_Exercise goal_:
Report back every line of the entries that contains "instead", exactly as written.

Material for the task below:

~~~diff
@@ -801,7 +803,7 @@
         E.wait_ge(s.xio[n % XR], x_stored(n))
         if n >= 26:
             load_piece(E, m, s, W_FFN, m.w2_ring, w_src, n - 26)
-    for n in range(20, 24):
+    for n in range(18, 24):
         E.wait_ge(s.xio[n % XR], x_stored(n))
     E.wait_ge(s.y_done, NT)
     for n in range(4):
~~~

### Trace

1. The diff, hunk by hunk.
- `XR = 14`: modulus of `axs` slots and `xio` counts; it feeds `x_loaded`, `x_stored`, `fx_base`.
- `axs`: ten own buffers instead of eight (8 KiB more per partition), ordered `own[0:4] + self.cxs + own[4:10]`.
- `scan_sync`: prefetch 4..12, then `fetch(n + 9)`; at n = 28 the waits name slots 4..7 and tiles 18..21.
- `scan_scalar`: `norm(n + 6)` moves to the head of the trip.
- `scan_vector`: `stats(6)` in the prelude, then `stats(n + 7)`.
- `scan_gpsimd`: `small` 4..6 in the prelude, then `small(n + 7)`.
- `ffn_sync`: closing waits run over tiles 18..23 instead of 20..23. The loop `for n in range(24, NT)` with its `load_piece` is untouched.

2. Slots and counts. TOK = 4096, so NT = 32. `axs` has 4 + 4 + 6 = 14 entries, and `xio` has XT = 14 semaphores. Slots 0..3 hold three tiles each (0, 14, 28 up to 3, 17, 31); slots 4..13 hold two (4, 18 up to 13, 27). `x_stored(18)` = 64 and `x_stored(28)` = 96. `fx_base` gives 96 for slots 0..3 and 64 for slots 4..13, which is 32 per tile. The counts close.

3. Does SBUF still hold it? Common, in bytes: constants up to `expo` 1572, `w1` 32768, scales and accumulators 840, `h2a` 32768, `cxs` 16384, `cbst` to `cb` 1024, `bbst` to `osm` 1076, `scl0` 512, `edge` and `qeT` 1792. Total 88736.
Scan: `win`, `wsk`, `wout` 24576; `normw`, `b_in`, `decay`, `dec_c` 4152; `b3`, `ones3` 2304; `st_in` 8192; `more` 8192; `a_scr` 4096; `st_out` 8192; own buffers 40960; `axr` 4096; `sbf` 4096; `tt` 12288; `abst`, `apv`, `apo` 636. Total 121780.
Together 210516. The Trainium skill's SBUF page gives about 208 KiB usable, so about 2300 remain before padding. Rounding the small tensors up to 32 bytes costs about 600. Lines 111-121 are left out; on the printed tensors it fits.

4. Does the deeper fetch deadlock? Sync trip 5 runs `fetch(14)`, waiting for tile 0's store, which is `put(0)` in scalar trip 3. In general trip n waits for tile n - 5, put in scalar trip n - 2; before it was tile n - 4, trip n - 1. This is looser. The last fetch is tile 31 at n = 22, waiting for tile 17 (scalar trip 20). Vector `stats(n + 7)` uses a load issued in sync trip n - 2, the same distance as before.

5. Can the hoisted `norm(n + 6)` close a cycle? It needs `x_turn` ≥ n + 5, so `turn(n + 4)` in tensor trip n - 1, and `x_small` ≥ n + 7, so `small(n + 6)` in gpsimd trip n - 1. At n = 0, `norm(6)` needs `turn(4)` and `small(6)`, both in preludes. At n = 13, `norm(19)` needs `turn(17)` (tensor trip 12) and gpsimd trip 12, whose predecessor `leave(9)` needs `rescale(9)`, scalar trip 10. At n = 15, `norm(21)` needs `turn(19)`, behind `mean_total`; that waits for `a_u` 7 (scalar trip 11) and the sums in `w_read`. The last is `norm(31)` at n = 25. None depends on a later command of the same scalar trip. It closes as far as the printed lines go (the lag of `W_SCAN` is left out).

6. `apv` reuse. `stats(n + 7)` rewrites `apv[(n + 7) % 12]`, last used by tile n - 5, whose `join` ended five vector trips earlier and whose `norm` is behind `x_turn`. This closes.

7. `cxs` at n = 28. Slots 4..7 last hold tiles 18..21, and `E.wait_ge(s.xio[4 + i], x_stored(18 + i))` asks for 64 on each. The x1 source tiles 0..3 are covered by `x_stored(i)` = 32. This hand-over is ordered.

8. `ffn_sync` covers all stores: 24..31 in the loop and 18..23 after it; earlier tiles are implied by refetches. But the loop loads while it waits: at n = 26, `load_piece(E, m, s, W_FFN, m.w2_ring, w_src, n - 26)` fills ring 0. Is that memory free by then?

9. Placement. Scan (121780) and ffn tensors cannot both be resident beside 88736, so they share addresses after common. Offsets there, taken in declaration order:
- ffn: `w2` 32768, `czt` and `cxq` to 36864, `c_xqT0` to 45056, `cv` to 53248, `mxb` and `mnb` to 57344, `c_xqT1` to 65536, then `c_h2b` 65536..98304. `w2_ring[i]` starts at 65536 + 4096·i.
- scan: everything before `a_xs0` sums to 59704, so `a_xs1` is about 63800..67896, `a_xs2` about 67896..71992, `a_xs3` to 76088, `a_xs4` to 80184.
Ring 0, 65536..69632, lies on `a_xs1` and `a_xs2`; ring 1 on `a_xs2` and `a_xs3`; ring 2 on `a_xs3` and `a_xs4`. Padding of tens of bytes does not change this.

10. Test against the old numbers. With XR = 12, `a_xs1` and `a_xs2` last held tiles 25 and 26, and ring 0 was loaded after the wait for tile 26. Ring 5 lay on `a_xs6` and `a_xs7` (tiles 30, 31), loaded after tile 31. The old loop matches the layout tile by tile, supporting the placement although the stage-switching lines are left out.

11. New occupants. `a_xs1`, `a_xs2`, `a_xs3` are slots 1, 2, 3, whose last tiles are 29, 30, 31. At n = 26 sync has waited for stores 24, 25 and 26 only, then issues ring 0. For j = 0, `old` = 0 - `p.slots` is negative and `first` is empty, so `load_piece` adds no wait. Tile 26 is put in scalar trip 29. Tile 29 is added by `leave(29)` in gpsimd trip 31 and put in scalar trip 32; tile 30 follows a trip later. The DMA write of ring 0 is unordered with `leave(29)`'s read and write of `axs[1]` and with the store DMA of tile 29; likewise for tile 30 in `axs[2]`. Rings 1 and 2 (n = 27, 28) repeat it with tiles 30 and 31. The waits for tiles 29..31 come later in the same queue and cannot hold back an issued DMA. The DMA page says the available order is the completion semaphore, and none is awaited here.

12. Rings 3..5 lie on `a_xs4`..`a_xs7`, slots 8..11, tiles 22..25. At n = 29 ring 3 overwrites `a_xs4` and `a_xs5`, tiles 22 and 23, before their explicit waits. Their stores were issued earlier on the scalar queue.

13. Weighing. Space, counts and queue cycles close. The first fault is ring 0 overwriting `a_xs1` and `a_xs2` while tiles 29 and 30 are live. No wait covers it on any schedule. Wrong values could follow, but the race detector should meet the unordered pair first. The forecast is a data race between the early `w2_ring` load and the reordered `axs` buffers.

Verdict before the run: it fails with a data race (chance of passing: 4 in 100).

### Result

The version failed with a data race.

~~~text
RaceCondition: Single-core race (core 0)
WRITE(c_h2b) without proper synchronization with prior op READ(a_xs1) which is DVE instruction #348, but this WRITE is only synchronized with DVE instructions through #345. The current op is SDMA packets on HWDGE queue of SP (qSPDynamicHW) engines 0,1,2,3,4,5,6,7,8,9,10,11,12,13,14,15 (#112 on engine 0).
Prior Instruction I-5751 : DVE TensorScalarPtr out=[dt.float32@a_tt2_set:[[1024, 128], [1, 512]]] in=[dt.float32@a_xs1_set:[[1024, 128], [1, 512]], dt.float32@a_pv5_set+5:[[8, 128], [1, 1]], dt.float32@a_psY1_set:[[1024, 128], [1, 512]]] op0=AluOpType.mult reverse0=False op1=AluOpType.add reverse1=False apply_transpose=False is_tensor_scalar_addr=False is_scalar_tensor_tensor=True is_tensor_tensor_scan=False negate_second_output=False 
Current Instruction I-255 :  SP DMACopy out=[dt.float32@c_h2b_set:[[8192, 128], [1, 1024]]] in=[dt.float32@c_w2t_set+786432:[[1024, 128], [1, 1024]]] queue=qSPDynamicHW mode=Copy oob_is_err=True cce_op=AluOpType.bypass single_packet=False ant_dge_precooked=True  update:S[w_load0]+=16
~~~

End of Material for the task.

_Response box_:
- `axs`: ten own buffers instead of eight (8 KiB more per partition), ordered `own[0:4] + self.cxs + own[4:10]`.
- `ffn_sync`: closing waits run over tiles 18..23 instead of 20..23. The loop `for n in range(24, NT)` with its `load_piece` is untouched.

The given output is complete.